"Noi non ci immischiamo con Falcone e Borsellino. Non ti permettere. Io mai gliel'ho mandato mio figlio a queste cose… vergogna", gridò Maurizio Di Fede , uno dei mafiosi fermati nell'operazione Tentacoli della Squadra Mobile di Palermo, ad una amica che aveva mandato la figlia a una manifestazione in ricordo della strage di Capaci. La storia, che risale al maggio di tre anni fa, emerge dagli atti dell'indagine.
"La bambina da un mese si prepara. Ma in fondo, è solo una cosa scolastica", replicó la donna. Di Fede non voleva sentire ragioni: "Noi qua non ci immischiamo con i carabinieri. Noi non ci immischiamo con Falcone e Borsellino… queste vergogne sono".
La madre della piccola insisteva, la bambina teneva particolarmente ad andare con i compagnetti al giardino della Magione, alla Kalsa, per l'iniziativa organizzata dalla Fondazione Falcone. Di Fede sbottò: "Alla Magione, là sono nati a cresciuti, i cornuti là sono nati", disse alludendo a Falcone e Borsellino.

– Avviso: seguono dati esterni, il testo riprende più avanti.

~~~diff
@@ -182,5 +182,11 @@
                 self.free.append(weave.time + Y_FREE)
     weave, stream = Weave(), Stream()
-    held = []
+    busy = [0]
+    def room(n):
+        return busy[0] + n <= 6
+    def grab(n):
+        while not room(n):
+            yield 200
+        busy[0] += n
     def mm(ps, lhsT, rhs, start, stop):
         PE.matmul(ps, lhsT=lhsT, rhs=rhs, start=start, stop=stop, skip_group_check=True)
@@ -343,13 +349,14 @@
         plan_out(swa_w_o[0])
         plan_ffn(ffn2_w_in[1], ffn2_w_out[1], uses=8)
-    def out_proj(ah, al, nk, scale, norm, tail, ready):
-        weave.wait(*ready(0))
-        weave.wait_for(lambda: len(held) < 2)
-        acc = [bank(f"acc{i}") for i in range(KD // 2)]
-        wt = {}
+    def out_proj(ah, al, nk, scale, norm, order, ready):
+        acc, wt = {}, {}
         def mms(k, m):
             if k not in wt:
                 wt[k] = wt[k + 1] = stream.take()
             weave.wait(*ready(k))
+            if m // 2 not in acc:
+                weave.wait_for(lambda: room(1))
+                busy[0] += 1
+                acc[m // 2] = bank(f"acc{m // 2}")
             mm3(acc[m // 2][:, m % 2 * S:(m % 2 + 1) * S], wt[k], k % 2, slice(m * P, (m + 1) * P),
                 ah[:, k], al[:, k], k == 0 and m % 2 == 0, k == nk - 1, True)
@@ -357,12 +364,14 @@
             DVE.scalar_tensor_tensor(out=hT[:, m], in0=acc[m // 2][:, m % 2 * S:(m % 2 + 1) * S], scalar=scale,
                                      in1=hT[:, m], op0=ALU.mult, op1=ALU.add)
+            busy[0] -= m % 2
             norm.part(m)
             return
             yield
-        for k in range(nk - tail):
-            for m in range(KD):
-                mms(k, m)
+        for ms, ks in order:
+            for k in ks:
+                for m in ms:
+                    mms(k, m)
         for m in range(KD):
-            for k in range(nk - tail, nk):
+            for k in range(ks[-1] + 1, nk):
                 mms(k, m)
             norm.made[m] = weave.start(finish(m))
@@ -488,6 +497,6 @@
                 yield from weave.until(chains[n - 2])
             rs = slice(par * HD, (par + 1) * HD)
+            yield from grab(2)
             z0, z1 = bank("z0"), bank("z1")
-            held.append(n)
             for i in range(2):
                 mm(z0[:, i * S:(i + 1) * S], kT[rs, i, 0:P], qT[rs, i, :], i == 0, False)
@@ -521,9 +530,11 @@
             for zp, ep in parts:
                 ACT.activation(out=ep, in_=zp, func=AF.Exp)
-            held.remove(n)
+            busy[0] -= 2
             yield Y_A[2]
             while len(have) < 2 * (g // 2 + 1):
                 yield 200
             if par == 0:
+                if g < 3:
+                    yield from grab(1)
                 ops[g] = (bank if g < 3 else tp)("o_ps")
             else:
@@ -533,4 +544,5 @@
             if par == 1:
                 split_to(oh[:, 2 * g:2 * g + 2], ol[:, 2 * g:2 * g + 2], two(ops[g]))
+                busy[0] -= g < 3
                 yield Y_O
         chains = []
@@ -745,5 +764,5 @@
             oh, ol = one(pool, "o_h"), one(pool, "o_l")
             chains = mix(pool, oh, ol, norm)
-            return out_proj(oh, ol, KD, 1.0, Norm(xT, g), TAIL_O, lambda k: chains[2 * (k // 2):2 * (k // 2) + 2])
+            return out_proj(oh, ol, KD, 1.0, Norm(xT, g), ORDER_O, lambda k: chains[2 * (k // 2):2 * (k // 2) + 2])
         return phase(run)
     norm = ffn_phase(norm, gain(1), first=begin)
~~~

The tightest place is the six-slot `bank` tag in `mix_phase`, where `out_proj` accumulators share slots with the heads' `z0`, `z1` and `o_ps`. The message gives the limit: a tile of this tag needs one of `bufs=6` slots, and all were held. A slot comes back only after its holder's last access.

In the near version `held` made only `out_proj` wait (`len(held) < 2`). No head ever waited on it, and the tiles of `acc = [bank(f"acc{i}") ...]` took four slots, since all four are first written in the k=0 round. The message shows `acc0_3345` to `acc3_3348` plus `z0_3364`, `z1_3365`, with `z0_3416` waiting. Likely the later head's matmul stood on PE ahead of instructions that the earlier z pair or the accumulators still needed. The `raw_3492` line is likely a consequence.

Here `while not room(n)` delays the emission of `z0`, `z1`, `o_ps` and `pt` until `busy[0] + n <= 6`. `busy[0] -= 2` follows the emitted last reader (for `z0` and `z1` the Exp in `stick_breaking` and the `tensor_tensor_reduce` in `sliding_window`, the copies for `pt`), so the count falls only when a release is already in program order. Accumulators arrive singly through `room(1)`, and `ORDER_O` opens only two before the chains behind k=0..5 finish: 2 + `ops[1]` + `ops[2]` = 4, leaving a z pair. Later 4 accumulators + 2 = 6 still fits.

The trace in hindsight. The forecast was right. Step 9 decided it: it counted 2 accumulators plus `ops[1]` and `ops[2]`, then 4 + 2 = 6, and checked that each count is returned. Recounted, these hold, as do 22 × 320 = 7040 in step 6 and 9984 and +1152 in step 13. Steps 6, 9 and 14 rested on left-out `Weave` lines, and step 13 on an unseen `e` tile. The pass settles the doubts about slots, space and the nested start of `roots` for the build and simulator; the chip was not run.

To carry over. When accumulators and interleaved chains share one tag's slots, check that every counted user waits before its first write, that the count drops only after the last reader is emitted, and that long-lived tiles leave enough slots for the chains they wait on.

Di Fede controllò che la bimba realmente non andasse alla manifestazione. Tornò più volte a casa dei suoi amici, per accertarsene perché era diventata ormai una questione d'onore.
Un giorno si portò dietro il giornale, che annunciava la manifestazione: "Anniversario della strage di Capaci, oltre settantamila studenti pronti a invadere Palermo", lesse a voce alta. Apriti cielo. "Là dove deve andare la bambina, la sbirra", disse. La madre prese le difese della piccola. "Se gli mandi la bambina sei una sbirra", continuò. "Falcone, minchia che cosa inutile", concluse.